L'envie et la pitié

Je ne suis pas économiste mais je crois comprendre assez bien ce que les Américains entendent par « Current account balance ». Il s'agit, pour une année donnée, du bilan général des entrées et sorties d'un pays : une sorte de balance commerciale étendue. Aux rentrées d'argent du pays (vente de biens et services, rentes, intérêts positifs, dividendes diverses) sont soustraites les sorties (achats, loyers, locations, licences, intérêts négatifs, amendes etc.) Simple.

S'agissant d'un pays, un account balance positif indique que le reste du monde lui doit de l'argent. Et s'il est négatif, il témoigne soit de la "confiance" qu'il inspire aux autres pays... riches.

Tout ça pour en venir où? Simplement à ce très intéressant tableau du site de la CIA.

Gosse, ma grand-mère (qui avait longtemps vécu dans la misère) mélangeait deux dictons pour me répéter ad nauseam qu'il vaut mieux faire envie que pitié, car on ne prête qu'aux riches.

Elle oubliait seulement qu'on peut se tromper sur la richesse réelle de ses débiteurs.
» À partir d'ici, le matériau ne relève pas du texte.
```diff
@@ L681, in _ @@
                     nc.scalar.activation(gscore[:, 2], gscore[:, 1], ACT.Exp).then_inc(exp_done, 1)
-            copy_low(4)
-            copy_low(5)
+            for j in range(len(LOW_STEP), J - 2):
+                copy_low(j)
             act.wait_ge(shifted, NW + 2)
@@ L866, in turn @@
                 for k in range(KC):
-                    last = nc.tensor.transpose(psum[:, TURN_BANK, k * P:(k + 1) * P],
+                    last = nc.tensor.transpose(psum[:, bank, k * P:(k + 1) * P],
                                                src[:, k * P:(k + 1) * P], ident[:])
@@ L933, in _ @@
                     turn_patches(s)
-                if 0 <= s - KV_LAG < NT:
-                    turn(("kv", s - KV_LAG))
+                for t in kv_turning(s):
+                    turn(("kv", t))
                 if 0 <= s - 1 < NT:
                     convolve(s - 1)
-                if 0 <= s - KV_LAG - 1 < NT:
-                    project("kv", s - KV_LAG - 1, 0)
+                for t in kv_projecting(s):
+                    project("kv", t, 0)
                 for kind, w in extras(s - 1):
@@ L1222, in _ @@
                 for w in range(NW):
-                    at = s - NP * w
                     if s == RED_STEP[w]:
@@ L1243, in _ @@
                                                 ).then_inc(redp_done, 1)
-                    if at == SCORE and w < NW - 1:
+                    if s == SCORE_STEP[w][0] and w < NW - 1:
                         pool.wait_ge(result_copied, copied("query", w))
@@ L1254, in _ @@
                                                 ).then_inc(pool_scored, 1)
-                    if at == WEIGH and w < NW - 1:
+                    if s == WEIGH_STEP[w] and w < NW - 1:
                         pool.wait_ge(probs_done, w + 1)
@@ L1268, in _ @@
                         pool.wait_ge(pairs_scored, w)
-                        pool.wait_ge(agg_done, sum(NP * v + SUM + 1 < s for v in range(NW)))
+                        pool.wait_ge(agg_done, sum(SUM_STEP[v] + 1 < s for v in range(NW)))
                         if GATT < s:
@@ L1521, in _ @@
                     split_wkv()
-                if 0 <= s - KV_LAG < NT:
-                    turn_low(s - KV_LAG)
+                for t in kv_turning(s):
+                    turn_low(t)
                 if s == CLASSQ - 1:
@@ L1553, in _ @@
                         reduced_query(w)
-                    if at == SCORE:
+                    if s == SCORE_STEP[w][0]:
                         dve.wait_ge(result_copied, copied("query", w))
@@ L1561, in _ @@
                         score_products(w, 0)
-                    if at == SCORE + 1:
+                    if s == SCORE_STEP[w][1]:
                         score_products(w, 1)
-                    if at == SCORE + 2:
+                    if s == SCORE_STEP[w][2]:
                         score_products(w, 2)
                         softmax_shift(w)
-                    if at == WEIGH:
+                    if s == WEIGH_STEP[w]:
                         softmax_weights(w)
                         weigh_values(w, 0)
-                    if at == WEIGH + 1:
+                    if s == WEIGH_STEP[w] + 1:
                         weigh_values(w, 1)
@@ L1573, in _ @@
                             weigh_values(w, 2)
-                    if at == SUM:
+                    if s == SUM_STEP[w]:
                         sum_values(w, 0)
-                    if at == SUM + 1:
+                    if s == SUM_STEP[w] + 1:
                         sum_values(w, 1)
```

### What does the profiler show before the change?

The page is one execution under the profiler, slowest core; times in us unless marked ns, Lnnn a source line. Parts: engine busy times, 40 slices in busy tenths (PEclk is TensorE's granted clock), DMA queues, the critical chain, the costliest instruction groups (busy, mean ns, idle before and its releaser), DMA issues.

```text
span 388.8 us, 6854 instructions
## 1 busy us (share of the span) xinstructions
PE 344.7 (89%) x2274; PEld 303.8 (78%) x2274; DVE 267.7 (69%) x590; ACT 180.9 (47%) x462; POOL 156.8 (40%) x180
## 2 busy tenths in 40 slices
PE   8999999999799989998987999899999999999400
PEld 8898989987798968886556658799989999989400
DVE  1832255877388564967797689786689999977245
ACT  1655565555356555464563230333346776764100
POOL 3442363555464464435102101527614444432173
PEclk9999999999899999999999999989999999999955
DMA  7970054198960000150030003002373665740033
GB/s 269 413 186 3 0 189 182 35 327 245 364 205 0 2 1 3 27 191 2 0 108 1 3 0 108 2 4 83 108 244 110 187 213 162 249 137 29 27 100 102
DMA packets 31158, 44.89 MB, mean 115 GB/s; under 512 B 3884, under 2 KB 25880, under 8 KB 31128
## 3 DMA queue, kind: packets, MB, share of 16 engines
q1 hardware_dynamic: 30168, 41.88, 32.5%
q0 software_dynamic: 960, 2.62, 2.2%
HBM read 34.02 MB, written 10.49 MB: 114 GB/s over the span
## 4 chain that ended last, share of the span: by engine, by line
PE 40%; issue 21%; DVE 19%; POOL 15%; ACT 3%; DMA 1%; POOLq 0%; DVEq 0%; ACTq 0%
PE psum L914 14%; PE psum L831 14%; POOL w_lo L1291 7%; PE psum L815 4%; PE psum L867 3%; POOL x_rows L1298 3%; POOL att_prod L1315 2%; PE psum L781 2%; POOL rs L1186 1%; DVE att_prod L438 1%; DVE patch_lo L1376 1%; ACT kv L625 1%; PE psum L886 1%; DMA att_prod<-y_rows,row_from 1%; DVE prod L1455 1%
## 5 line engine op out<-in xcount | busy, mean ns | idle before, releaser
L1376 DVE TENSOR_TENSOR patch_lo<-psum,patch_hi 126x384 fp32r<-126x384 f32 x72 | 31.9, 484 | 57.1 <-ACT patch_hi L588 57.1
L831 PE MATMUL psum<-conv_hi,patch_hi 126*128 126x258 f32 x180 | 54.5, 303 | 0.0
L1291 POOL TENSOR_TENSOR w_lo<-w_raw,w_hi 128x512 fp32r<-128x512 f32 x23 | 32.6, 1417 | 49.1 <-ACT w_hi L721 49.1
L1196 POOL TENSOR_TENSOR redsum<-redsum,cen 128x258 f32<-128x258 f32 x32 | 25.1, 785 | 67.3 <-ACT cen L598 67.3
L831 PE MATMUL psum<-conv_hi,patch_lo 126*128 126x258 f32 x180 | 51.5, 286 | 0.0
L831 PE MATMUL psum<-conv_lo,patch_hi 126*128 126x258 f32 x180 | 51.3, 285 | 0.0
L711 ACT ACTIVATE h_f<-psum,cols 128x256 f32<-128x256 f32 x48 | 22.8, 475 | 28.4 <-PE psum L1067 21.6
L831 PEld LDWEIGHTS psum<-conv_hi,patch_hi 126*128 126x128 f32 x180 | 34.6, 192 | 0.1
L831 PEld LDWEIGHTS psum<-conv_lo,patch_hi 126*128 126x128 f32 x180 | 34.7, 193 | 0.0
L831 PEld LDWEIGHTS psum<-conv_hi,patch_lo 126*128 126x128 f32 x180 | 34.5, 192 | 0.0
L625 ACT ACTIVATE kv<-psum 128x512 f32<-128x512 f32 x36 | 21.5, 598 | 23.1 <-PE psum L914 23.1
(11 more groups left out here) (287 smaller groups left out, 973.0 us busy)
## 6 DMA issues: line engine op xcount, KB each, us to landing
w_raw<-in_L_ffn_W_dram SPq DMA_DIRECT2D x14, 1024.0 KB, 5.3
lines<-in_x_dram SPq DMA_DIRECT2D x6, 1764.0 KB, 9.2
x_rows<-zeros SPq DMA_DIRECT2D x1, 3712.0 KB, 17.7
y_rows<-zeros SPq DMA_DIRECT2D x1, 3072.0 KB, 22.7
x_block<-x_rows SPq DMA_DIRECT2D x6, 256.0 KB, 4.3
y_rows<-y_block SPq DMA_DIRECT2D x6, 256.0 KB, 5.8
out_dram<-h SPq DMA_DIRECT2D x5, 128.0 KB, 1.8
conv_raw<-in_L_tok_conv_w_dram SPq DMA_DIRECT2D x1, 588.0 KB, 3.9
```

Tout comme j'ai longtemps négligé de me fier à la CIA pour avoir une vision objective de la vigueur des États-Unis.

avk

One thought on “L'envie et la pitié

  1. Voila le tableau que je cherchais depuis pas mal de temps.
    Merci.
    Reste à en faire une vraie analyse économique parce que , lancée comme ca, c'est assez déroutant.